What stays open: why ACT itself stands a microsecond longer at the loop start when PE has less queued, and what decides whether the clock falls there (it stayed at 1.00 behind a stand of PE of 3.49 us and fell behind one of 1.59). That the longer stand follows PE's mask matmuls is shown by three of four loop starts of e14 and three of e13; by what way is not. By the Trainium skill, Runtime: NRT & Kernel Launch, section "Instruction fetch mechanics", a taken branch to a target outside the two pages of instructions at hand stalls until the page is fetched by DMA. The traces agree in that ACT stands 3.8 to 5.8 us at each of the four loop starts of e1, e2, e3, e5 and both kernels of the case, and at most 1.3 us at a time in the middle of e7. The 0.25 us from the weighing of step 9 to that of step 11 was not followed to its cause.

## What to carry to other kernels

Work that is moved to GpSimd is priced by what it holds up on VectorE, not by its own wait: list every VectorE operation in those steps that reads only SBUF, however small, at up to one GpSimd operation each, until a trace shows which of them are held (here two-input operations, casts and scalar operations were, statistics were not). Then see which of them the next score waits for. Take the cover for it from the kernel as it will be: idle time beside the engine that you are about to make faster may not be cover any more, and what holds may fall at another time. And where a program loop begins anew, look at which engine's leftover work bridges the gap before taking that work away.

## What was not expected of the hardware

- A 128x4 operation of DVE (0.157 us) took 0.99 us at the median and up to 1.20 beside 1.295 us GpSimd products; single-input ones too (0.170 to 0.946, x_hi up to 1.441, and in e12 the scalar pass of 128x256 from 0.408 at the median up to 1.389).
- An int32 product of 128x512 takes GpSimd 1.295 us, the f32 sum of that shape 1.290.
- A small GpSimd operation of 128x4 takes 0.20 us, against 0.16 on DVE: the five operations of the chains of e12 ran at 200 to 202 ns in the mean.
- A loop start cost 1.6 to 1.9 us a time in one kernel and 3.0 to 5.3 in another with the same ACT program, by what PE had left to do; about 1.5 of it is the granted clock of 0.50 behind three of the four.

EXERCISE AIM
Reproduce the lines from the one containing "## What was not expected of the hardware" to the end of the entries, keeping both ends and adding nothing.

ANSWER AREA
## What was not expected of the hardware

- A 128x4 operation of DVE (0.157 us) took 0.99 us at the median and up to 1.20 beside 1.295 us GpSimd products; single-input ones too (0.170 to 0.946, x_hi up to 1.441, and in e12 the scalar pass of 128x256 from 0.408 at the median up to 1.389).
- An int32 product of 128x512 takes GpSimd 1.295 us, the f32 sum of that shape 1.290.
- A small GpSimd operation of 128x4 takes 0.20 us, against 0.16 on DVE: the five operations of the chains of e12 ran at 200 to 202 ns in the mean.
- A loop start cost 1.6 to 1.9 us a time in one kernel and 3.0 to 5.3 in another with the same ACT program, by what PE had left to do; about 1.5 of it is the granted clock of 0.50 behind three of the four.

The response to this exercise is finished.